Il racconto della giornata di mercoledì 2 novembre 2022 con le notizie principali del giornale radio delle 19.30. Decreto sui rave party, primo atto del governo Meloni, primo scontro sui diritti: i costituzionalisti avvertono che viola la Costituzione e può essere usata anche per chi occupa università e piazze. Restano in attesa dell’assegnazione di un porto sicuro tre navi umanitarie di altrettante ong. A bordo ci sono 985 persone salvate in mare e in attesa di poter sbarcare, mentre il ministro Piantedosi dice: “Noi non ce ne faremo carico”. Letizia Moratti sbatte la porta e si dimette da assessore: rompe con la giunta lombarda guidata da Fontana e anche con il nuovo governo.

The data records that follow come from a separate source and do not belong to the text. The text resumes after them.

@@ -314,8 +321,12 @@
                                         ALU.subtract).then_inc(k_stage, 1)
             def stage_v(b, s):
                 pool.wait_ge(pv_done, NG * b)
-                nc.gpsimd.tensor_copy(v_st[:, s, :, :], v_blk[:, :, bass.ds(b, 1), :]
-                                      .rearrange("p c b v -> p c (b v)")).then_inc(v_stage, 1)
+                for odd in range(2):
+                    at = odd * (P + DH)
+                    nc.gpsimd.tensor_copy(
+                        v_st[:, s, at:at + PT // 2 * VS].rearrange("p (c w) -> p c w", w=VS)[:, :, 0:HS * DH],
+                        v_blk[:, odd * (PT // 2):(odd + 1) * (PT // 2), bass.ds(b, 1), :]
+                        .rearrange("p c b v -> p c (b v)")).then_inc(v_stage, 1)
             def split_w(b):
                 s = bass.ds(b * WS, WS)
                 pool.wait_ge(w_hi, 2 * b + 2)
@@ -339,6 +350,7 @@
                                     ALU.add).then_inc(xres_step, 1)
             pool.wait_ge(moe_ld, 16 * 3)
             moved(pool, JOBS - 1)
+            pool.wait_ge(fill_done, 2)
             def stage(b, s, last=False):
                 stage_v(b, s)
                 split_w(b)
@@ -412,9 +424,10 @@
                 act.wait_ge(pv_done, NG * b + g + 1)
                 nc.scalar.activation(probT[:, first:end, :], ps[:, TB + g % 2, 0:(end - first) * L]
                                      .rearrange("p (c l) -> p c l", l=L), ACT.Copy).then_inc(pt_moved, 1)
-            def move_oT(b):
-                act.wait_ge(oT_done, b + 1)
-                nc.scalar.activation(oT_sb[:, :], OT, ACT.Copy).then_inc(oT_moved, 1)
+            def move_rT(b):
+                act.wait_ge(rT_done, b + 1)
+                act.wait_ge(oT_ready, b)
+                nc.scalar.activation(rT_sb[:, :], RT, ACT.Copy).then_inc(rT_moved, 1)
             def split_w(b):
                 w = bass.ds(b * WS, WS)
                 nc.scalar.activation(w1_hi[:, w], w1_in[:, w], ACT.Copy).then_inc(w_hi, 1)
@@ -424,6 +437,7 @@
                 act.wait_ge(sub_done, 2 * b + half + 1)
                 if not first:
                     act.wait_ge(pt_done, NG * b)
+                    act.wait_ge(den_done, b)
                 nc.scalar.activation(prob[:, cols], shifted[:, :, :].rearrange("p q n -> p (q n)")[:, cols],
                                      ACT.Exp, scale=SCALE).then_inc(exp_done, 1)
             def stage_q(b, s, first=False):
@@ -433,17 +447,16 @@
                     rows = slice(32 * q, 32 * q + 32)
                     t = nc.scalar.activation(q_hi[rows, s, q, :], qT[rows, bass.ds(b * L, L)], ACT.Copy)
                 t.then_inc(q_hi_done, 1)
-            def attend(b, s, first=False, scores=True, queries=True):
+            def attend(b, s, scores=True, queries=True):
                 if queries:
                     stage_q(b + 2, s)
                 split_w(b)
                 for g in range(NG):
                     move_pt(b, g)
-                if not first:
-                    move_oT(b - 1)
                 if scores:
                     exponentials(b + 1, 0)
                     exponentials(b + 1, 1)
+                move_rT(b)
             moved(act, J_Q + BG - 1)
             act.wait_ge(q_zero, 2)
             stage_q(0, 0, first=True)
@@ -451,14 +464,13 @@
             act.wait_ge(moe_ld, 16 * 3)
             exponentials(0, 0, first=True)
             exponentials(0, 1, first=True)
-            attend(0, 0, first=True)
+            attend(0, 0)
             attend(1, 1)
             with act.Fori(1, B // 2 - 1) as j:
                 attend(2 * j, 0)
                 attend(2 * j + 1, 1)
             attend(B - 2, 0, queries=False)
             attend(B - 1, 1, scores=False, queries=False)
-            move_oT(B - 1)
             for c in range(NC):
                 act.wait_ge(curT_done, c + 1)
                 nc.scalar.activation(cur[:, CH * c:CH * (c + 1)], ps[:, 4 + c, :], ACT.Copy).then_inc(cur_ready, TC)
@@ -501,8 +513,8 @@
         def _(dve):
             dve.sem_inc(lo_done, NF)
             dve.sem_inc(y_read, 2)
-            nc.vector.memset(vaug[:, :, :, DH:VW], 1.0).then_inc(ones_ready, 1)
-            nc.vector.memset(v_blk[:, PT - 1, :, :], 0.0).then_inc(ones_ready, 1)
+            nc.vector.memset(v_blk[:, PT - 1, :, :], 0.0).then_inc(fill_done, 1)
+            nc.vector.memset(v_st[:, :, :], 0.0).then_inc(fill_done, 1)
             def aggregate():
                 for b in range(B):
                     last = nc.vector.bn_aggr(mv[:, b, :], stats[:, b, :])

Forza Italia parla di emendamenti al decreto sui rave
(di Anna Bredice)
Forza Italia già parla di emendamenti, spera condivisi anche dal governo, comunque emendamenti per cambiare un decreto che semina dubbi anche dentro ai partiti della maggioranza. Il che vuol dire che il decreto potrebbe uscire dal Parlamento in maniera parecchio diversa da come è entrato. Forza Italia è il partito che, primo tra gli altri, ha fatto emergere dubbi, soprattutto su un aspetto, le intercettazioni, che con una pena che arriva a sei anni sono previste automaticamente nel corso delle indagini. Per un partito che si è sempre detto garantista, non fosse altro per difendere gli interessi del capo, è troppo, visto che ha già dovuto accettare un ministro della Giustizia scelto da Meloni. Francesco Sisto, viceministro alla Giustizia, questa mattina lo ha detto chiaramente: “si può modificare il testo”, come dire è stata scritto male e ipotizza di abbassare la pena sotto i cinque anni in modo che non scattino le intercettazioni. Ma sotto i 5 anni altro non è che le pena prevista attualmente, di 4 anni, per invasione di terreni ed edifici. Enrico Costa che ora è passato con Calenda, ma è stato per anni per Forza Italia il relatore di leggi come il lodo Alfano, ora si sente libero di dir la sua: “Hanno scritto questo reato come fossero al bar e ora fanno retromarcia”. Ci sono anche problemi di numeri, se Forza Italia non votasse il decreto così come è, difficilmente passerebbe al Senato. Giorgia meloni si dice fiera del suo decreto, rassicura che non verrà negato a nessun il diritto di esprimere il dissenso, ma non dice nulla però su eventuali modifiche. Se dovesse però insistere su questo testo, potrebbe essere costretta a chiedere la fiducia per il suo primo decreto e poi rischiare di farlo bocciare dalla Corte Costituzionale. Il testo, come è in vigore attualmente, potrebbe applicarsi a tanti tipi di proteste. Si parla generalmente di raduni. Mattarella l’ha firmato, il suo intervento eventualmente sulle parti a rischio di bocciatura da pare della Consulta, potrebbe arrivare dopo, in fase di conversione in legge, entro 60 giorni da oggi. Le opposizioni che denunciano l’incostituzionalità del decreto e ne chiedono il ritiro, puntano il dito sulle divisioni anche dentro la maggioranza. Mobilitazioni per protestare contro il decreto per ora non ne sono previste.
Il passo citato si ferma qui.